- _TASK GOAL_: Every line below between the line holding "### What to carry to other kernels" and the line holding "- A VectorE", inclusive, should be repeated exactly, and all other lines omitted.

- _TASK DATA_:

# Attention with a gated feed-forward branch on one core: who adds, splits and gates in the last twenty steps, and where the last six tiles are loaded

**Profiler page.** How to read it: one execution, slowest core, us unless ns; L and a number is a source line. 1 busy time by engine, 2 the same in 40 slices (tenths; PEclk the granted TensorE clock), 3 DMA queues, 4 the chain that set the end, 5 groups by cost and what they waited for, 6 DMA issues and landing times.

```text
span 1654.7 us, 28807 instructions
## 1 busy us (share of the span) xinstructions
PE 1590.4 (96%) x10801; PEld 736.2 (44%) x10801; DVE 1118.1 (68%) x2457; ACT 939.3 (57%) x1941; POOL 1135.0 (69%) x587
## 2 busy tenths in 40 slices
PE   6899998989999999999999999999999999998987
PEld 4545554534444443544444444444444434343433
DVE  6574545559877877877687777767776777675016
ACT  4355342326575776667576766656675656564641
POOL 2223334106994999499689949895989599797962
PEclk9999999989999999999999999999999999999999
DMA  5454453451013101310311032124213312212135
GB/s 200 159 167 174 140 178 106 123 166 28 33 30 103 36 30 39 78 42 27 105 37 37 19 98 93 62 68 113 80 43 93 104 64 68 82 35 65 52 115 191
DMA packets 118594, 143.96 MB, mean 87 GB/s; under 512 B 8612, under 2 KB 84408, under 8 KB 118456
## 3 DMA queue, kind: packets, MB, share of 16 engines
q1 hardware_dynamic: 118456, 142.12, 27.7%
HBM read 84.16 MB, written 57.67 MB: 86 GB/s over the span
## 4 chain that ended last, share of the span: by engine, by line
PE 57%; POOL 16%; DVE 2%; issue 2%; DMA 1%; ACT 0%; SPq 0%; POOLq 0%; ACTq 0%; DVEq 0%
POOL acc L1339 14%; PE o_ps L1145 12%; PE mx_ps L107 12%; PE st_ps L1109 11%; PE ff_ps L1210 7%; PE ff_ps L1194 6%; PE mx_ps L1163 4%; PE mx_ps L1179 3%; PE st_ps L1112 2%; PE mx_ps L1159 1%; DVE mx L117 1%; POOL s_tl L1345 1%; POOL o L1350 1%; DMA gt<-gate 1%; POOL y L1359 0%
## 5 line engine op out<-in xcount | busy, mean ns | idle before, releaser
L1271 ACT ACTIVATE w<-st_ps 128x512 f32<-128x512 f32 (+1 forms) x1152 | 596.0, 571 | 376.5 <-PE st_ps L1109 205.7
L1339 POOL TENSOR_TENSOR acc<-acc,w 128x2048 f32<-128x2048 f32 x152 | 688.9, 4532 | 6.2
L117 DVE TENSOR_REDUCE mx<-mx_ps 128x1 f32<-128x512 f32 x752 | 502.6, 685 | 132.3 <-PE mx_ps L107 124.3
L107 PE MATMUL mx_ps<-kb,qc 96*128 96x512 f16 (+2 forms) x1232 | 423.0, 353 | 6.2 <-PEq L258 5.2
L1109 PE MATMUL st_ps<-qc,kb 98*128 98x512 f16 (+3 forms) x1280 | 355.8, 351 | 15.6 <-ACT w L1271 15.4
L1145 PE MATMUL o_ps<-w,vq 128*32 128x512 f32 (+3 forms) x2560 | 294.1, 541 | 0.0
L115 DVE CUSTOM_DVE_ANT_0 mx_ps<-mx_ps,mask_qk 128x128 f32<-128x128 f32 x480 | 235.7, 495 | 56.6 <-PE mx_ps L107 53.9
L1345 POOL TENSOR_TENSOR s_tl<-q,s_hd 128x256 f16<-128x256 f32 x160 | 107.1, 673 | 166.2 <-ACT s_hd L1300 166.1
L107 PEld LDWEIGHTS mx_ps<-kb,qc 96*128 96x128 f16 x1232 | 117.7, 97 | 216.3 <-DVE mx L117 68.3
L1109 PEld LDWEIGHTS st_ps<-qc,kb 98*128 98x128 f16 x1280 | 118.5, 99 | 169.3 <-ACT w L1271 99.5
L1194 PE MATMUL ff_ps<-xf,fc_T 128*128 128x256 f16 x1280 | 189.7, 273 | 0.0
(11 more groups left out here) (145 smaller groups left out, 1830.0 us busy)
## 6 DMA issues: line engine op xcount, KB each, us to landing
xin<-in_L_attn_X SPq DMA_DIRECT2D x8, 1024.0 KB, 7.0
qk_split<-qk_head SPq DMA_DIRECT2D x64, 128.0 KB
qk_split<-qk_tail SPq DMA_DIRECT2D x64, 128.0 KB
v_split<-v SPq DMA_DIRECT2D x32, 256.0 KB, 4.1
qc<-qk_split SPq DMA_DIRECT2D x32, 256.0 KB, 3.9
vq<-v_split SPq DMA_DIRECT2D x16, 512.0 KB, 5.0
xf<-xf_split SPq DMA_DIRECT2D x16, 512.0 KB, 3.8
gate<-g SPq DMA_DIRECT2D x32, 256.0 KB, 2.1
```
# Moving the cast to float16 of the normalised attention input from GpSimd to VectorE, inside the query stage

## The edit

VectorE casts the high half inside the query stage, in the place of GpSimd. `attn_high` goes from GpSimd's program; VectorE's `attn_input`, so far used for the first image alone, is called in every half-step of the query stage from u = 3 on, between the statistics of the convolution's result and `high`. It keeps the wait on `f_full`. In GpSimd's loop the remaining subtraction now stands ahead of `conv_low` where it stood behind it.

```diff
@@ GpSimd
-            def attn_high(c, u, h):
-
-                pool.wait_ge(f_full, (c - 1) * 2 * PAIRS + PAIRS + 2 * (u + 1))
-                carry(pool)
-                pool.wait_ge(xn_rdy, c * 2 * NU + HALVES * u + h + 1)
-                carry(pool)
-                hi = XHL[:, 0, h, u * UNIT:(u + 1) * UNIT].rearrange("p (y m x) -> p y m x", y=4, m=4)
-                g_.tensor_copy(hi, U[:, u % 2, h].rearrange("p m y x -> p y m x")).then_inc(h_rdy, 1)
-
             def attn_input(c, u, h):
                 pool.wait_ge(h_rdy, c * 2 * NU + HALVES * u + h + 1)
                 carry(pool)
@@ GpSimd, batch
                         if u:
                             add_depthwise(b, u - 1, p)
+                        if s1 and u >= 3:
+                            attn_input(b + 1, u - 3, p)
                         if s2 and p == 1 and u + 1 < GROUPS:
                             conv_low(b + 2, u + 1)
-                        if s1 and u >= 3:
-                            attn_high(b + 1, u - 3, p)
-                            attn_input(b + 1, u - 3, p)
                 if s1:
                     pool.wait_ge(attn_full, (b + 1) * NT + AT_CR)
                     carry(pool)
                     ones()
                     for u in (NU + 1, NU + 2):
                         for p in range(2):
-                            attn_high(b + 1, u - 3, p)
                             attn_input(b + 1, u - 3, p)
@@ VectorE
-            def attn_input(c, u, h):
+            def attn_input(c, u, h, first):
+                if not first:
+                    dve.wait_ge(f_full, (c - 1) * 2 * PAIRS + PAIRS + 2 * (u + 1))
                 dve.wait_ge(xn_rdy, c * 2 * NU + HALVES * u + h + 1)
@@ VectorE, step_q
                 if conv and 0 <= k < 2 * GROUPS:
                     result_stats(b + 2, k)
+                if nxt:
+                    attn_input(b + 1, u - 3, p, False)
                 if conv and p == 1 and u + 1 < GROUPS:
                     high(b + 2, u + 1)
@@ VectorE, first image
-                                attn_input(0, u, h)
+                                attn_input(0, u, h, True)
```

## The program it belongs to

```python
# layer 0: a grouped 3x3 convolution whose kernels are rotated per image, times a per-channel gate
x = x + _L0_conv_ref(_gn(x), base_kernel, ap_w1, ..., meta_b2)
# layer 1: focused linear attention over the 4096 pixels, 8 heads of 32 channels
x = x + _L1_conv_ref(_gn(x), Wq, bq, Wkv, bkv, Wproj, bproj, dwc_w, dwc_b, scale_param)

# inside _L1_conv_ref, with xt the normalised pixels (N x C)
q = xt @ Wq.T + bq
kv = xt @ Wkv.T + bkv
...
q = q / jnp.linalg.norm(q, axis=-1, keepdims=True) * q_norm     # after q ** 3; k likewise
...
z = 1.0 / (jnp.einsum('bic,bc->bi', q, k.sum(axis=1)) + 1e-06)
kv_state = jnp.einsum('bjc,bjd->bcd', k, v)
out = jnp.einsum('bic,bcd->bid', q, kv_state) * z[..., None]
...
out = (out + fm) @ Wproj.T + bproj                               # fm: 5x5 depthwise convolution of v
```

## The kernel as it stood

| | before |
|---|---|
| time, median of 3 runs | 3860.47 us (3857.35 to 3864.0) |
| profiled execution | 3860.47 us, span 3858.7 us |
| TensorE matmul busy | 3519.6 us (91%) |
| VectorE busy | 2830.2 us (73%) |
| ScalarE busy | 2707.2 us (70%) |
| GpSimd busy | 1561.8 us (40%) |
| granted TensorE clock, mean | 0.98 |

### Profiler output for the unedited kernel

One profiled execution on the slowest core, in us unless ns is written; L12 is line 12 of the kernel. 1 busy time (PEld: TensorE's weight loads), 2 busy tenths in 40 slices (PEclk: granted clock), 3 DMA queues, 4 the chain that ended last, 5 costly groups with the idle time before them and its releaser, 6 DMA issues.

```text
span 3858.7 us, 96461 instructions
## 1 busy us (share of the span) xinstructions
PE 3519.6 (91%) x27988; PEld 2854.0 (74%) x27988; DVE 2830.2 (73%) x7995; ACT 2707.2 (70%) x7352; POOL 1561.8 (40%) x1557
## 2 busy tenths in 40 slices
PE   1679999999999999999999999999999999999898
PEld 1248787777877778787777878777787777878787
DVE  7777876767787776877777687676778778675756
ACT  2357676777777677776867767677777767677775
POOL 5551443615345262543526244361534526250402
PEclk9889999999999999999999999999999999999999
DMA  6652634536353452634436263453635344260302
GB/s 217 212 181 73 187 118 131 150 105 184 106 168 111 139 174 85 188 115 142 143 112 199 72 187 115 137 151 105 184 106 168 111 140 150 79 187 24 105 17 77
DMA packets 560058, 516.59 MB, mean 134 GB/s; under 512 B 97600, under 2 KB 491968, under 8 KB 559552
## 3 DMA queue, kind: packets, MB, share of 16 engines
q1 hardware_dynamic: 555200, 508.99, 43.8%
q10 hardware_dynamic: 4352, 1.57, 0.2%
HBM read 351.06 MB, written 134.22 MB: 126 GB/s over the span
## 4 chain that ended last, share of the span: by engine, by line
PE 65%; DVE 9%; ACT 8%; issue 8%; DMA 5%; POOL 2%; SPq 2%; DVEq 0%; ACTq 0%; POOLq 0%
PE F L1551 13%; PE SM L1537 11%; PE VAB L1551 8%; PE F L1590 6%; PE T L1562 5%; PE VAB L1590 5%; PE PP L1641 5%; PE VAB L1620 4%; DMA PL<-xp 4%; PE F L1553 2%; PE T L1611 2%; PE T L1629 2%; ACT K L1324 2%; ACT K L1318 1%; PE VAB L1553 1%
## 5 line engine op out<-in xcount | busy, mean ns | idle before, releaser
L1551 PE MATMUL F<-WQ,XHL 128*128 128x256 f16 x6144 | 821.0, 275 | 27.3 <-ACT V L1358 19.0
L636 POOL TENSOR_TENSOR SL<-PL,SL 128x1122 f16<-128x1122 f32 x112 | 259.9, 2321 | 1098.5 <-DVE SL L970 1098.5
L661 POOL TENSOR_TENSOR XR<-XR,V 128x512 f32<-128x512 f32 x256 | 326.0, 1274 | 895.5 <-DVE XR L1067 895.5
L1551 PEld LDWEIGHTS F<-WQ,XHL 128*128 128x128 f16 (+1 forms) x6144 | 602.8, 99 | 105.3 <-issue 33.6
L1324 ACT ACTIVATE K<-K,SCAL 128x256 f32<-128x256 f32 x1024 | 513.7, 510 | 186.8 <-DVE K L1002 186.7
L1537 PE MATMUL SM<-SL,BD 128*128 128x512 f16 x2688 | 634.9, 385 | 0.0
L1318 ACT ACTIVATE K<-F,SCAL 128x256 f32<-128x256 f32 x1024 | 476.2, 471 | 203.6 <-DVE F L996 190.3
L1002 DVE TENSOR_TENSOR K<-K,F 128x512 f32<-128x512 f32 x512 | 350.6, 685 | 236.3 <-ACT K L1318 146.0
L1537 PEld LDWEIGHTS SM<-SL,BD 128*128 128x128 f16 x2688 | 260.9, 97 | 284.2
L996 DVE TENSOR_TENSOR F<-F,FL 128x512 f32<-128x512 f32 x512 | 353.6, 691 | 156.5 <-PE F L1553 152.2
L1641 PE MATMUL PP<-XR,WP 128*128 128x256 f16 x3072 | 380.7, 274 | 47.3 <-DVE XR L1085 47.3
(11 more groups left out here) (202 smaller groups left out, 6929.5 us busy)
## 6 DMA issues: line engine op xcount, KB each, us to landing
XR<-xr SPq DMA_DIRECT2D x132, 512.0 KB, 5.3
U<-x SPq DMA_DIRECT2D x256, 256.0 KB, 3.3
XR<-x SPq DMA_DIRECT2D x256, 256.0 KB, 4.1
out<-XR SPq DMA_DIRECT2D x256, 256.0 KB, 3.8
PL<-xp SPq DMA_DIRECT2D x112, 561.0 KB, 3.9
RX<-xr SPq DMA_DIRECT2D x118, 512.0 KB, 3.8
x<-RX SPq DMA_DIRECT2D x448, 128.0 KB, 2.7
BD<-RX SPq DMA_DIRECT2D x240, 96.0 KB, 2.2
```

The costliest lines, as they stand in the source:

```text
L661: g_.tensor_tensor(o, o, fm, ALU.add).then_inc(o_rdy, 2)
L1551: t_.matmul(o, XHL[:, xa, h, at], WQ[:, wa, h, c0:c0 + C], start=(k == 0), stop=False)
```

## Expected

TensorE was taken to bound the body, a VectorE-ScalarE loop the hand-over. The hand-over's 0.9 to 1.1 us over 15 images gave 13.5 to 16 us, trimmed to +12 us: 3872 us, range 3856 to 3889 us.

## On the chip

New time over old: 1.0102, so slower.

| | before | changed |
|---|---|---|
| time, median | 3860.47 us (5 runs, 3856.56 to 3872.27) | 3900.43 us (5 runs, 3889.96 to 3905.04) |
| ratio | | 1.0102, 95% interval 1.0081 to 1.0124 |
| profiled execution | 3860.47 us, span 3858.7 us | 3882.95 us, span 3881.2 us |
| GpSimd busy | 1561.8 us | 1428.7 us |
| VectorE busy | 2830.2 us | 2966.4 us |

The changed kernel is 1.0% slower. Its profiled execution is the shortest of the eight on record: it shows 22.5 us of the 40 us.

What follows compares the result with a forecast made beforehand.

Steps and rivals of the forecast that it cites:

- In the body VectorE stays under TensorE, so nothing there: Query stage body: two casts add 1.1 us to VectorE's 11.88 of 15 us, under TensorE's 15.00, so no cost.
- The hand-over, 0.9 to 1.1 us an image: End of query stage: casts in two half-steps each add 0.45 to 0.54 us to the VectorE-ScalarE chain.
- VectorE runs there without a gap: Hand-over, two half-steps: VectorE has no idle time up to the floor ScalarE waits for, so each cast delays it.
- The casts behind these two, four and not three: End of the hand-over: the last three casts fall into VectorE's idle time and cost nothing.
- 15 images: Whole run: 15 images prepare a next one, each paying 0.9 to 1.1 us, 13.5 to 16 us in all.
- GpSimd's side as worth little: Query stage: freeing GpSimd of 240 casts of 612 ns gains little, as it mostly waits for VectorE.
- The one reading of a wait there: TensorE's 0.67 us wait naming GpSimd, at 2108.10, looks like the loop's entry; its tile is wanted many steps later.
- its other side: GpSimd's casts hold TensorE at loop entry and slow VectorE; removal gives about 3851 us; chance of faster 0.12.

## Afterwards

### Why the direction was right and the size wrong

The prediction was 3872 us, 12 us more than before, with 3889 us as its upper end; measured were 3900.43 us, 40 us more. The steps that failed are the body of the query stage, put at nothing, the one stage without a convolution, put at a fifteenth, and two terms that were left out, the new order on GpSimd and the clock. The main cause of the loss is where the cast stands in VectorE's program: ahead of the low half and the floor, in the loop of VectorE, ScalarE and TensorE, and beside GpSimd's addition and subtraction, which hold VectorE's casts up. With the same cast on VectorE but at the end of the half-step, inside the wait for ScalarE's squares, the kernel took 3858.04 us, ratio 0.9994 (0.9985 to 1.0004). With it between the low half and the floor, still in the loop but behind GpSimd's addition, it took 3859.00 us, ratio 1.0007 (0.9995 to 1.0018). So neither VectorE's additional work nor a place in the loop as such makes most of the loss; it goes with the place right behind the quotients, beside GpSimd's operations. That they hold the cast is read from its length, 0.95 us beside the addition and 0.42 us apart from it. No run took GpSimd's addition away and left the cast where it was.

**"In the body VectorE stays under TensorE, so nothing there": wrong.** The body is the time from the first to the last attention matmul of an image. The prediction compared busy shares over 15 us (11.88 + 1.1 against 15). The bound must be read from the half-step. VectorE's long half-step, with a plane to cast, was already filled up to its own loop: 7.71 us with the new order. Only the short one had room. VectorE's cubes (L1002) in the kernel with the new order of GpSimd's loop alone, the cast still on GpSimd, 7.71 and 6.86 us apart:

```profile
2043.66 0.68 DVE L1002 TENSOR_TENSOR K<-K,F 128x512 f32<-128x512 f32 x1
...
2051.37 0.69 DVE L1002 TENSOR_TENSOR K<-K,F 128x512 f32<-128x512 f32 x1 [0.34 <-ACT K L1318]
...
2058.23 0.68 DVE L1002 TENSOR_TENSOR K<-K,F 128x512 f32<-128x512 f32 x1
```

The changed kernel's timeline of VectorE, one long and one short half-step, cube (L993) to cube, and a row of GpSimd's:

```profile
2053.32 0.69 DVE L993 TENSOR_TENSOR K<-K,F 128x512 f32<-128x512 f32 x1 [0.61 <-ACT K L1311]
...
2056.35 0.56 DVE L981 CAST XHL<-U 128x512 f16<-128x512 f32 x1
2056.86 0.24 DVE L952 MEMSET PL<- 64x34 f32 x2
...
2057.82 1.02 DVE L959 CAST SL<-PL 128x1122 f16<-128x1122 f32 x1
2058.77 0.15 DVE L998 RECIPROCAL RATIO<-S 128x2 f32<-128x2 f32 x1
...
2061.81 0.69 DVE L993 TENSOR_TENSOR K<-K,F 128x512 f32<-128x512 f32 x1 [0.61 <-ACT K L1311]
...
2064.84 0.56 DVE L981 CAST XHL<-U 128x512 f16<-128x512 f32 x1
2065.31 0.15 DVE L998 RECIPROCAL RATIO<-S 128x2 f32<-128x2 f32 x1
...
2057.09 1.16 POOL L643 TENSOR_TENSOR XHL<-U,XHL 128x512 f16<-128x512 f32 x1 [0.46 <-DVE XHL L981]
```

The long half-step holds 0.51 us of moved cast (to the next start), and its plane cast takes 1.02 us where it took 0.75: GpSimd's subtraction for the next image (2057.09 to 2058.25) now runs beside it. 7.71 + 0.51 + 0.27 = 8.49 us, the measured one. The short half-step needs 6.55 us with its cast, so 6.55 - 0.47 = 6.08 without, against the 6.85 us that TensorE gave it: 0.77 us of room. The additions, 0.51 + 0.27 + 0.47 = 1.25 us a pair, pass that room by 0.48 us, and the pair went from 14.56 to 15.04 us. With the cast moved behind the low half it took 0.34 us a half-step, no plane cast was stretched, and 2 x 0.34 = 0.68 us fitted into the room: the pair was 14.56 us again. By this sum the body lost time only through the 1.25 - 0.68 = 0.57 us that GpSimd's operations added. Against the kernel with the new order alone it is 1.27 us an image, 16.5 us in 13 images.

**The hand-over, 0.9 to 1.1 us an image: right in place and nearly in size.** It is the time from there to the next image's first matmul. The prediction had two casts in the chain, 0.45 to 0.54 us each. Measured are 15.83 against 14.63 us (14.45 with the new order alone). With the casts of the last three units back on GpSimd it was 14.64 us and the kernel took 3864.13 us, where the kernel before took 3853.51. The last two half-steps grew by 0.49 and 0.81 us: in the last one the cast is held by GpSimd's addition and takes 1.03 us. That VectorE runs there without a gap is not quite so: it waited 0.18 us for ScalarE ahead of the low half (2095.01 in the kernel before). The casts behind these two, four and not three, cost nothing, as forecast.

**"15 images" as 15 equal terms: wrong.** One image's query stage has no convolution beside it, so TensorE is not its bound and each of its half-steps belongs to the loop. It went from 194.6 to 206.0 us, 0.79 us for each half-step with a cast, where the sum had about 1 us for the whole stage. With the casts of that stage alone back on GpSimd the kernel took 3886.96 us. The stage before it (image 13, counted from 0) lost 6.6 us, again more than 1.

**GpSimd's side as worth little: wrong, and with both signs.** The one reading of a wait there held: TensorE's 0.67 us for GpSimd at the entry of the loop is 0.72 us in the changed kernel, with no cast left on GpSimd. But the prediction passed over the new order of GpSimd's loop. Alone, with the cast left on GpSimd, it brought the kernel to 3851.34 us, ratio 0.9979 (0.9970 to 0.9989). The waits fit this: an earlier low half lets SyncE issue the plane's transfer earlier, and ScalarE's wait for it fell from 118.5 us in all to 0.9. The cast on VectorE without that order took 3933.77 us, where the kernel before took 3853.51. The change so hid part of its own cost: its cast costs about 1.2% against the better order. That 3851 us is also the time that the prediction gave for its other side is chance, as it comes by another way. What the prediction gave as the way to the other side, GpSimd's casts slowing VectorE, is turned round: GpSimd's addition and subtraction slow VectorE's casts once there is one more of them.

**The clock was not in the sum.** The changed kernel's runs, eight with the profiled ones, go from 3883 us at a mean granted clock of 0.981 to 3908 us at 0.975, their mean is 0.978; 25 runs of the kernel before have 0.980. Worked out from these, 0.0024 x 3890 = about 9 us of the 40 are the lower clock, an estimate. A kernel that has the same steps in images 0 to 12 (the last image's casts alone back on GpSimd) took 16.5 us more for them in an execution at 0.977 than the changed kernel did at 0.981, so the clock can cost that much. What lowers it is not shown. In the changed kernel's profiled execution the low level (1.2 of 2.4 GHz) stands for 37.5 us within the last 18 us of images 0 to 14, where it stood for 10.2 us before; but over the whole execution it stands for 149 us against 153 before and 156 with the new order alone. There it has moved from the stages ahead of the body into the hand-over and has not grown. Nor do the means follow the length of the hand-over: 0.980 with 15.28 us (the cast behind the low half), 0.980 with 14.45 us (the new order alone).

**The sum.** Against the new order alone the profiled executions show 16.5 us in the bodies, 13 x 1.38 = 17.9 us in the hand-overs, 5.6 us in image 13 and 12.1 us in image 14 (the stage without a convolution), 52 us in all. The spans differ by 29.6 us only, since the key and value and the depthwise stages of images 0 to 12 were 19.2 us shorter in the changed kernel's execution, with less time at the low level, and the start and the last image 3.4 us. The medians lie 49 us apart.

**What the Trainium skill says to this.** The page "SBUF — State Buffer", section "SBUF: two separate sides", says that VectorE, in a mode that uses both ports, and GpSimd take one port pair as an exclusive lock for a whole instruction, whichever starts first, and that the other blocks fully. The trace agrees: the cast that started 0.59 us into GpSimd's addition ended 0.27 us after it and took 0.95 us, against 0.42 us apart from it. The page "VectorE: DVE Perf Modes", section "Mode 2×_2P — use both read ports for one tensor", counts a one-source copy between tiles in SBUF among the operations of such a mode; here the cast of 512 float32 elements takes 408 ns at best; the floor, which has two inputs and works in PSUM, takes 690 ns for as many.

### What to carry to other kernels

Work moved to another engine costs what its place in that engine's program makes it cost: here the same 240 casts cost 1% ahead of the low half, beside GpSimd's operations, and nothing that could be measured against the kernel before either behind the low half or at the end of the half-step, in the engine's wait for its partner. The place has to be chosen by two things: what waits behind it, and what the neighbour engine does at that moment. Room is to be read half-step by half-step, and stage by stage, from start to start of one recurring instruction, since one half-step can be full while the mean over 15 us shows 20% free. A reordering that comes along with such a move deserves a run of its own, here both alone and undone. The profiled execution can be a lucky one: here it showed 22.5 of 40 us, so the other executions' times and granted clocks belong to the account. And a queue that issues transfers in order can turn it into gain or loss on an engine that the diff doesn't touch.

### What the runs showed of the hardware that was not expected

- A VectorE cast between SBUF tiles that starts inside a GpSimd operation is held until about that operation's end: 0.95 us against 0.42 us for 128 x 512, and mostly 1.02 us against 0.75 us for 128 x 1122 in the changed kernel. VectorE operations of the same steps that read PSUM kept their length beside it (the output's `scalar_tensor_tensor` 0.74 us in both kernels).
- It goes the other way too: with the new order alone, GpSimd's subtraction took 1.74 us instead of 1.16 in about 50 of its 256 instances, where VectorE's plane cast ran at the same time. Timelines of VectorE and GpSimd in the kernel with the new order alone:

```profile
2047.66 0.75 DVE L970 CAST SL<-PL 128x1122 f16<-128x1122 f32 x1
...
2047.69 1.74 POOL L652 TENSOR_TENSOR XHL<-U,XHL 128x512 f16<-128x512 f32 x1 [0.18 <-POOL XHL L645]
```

- _RESPONSE_:
### What to carry to other kernels

Work moved to another engine costs what its place in that engine's program makes it cost: here the same 240 casts cost 1% ahead of the low half, beside GpSimd's operations, and nothing that could be measured against the kernel before either behind the low half or at the end of the half-step, in the engine's wait for its partner. The place has to be chosen by two things: what waits behind it, and what the neighbour engine does at that moment. Room is to be read half-step by half-step, and stage by stage, from start to start of one recurring instruction, since one half-step can be full while the mean over 15 us shows 20% free. A reordering that comes along with such a move deserves a run of its own, here both alone and undone. The profiled execution can be a lucky one: here it showed 22.5 of 40 us, so the other executions' times and granted clocks belong to the account. And a queue that issues transfers in order can turn it into gain or loss on an engine that the diff doesn't touch.

### What the runs showed of the hardware that was not expected

- A VectorE cast between SBUF tiles that starts inside a GpSimd operation is held until about that operation's end: 0.95 us against 0.42 us for 128 x 512, and mostly 1.02 us against 0.75 us for 128 x 1122 in the changed kernel. VectorE operations of the same steps that read PSUM kept their length beside it (the output's `scalar_tensor_tensor` 0.74 us in both kernels).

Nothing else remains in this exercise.